RNH1 CRISPR活性化プラスミド(h)は、基盤となるDNA配列を変更することなく、内因性RNH1の発現を標的化し、非破壊的にアップレギュレートするアプローチを提供します。
RNH1 CRISPR 活性化プラスミド (h) は、ヒト細胞株における RNH1 遺伝子座の高効率かつ部位特異的な転写アップレギュレーションのために設計された、3 つのプラスミドからなる相乗的活性化メディエーター (SAM) システムです。このシステムは、DNA結合能を維持しつつヌクレアーゼ活性を失わせる2つの不活性化変異(D10AおよびN863A)を有する、触媒活性のないCas9(dCas9)を中核としています。このdCas9は、強力な転写活性化因子であるVP64と融合しており、選別用のブラスティシジン耐性遺伝子と共に共発現します。2番目のプラスミドは、dCas9-VP64と協調して機能する二次活性化複合体であるMS2-p65-HSF1融合タンパク質をコードしており、ヒグロマイシン耐性遺伝子と共に発現する。3番目のプラスミドは、標的特異的な20塩基対のsgRNAをコードしており、これはMS2-p65-HSF1複合体を活性化部位に誘導する2つのMS2 RNAアプタマーと融合しており、さらにピューロマイシン耐性遺伝子が付随している。これら3つのプラスミドは、システム構成要素すべてが均等に発現するよう、質量比1:1:1で導入される。
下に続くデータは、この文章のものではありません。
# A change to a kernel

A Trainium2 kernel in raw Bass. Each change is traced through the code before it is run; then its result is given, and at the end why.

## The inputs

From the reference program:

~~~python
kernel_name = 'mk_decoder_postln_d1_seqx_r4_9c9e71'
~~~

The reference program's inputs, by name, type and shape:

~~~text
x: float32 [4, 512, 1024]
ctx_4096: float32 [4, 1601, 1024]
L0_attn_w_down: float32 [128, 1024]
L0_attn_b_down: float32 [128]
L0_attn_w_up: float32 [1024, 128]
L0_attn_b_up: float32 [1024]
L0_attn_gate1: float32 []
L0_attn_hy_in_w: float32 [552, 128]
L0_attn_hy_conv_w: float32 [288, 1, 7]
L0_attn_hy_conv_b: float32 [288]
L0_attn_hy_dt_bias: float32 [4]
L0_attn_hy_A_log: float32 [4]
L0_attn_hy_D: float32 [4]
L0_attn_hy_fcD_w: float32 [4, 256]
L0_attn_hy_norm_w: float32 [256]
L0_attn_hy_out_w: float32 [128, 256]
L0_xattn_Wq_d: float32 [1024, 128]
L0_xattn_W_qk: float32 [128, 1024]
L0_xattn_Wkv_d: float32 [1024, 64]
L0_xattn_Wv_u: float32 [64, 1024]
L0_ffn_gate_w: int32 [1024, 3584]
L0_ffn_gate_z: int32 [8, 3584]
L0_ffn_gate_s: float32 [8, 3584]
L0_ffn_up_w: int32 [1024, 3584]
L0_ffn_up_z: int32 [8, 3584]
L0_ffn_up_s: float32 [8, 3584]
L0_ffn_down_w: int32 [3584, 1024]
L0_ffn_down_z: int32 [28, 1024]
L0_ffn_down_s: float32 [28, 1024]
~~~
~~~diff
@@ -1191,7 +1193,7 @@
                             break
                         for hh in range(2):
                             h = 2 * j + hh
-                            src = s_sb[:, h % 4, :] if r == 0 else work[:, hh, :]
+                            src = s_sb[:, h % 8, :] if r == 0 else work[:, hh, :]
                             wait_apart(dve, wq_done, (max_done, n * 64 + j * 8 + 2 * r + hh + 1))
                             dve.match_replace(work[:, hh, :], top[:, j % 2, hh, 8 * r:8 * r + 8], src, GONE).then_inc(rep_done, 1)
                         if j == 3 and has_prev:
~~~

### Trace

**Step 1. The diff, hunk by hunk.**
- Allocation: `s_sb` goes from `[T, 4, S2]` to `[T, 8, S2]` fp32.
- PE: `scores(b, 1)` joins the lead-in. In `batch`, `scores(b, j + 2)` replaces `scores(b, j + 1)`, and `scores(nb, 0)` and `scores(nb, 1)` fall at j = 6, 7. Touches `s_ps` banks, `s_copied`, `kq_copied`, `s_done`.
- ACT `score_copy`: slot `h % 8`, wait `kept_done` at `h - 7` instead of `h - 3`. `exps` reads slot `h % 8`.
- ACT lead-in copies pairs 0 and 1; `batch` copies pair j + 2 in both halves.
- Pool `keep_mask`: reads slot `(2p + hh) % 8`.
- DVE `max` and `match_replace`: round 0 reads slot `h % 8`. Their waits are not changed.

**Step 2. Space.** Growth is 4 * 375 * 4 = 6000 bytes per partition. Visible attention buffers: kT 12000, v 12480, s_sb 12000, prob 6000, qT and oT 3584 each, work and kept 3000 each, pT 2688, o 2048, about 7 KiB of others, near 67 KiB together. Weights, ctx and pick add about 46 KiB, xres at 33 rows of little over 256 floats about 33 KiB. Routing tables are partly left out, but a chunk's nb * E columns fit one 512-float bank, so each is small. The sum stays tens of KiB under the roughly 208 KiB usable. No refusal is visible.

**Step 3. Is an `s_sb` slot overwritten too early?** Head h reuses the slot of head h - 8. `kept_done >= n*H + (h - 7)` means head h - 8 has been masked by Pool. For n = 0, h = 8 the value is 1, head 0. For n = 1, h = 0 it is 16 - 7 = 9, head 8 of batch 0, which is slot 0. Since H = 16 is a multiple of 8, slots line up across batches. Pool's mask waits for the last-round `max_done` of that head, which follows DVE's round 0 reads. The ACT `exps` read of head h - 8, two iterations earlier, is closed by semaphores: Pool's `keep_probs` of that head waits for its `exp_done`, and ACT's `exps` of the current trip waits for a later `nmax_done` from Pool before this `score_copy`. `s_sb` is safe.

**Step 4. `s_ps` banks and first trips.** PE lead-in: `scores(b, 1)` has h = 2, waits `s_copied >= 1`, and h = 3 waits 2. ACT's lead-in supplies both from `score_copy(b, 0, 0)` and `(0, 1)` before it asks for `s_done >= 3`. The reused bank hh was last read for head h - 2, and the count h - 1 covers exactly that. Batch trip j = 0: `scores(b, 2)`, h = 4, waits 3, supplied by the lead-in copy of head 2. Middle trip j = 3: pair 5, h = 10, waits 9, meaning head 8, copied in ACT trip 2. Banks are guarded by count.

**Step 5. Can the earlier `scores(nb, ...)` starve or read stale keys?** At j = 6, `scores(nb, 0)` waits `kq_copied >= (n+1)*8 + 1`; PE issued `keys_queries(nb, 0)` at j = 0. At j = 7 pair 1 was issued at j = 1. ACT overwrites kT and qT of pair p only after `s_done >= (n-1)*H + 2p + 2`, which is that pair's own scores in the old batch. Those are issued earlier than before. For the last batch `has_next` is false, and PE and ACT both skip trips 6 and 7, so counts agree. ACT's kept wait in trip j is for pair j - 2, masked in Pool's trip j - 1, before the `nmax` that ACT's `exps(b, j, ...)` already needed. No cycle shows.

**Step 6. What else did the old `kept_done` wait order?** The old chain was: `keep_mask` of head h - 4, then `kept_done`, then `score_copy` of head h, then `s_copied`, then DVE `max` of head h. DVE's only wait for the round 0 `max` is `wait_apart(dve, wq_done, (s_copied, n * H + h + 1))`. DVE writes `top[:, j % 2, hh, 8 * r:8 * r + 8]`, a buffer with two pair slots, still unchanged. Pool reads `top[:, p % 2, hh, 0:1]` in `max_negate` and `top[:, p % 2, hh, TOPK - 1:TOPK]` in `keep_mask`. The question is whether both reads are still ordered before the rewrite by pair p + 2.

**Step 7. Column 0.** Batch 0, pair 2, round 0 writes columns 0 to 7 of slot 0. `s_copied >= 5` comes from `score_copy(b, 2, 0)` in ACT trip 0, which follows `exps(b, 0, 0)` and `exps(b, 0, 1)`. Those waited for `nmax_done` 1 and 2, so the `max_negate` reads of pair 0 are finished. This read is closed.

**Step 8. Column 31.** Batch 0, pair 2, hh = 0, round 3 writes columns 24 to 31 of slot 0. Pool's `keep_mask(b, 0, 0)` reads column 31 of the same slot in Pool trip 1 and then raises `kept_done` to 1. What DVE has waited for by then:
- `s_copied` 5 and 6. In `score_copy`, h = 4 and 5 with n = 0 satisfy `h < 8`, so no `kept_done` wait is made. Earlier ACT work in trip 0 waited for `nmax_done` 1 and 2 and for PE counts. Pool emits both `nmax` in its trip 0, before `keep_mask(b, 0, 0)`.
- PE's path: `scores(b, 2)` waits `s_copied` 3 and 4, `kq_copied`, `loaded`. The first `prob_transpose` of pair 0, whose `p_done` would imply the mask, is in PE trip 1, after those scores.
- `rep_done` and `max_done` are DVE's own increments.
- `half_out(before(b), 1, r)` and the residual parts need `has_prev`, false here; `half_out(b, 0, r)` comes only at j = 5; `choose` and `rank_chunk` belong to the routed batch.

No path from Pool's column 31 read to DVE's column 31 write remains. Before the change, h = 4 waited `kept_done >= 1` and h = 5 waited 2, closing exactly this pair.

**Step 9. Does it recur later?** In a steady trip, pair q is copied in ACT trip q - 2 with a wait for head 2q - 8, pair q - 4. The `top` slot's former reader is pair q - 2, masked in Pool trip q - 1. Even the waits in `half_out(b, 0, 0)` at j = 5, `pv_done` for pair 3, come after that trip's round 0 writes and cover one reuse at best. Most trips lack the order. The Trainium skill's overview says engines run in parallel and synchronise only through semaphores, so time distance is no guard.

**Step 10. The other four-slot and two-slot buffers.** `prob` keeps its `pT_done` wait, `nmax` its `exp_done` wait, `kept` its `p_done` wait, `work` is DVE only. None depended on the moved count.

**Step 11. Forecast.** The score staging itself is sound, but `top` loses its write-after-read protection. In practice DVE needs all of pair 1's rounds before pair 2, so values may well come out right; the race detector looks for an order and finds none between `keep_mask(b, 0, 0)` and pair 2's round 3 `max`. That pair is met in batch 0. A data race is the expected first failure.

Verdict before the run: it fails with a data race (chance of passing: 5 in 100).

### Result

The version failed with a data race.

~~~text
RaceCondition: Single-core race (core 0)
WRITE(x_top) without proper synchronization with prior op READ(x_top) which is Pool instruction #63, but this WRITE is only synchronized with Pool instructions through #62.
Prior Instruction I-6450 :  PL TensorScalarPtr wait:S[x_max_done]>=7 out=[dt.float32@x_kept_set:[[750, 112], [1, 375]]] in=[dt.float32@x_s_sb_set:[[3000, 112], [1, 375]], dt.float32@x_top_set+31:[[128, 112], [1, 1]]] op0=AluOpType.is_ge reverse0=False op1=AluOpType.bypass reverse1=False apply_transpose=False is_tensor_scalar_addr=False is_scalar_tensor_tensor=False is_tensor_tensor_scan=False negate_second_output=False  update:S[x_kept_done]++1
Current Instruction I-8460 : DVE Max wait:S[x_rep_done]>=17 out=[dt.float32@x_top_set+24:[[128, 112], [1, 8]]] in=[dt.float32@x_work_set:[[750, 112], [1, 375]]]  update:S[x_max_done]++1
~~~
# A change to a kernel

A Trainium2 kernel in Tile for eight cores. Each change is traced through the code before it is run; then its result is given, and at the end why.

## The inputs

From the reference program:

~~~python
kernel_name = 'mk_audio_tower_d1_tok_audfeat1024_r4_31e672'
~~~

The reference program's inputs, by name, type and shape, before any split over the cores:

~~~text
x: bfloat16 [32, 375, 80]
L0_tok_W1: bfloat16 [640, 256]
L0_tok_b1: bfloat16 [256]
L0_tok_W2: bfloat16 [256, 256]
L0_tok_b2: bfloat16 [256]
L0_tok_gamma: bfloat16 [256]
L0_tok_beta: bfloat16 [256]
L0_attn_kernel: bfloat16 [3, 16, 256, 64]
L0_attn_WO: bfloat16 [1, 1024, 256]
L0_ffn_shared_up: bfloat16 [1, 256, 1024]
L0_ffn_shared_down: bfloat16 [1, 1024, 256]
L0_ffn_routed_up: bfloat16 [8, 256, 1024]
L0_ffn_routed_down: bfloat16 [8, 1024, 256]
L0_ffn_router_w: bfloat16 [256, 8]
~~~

標的遺伝子座に集合すると、SAM複合体はRNH1転写開始点の上流約200 bpの領域に結合し、そこでVP64、p65、およびHSF1が協調して転写装置を動員し、内因性RNH1の発現上昇を促進する。ヌクレアーゼ活性を持つCas9とは異なり、 dCas9は二本鎖切断を導入したりゲノム配列を改変したりしないため、天然のRNH1遺伝子座が保持され、内因性遺伝子座におけるRNH1依存性の転写応答の研究が可能となります。これにより、機能解析、標的遺伝子の同定、およびRNH1発現が沈黙または低下した腫瘍細胞におけるRNH1経路の回復のモデル化を行う上で、貴重なツールとなります。
研究用のみ。診断用または治療用ではありません。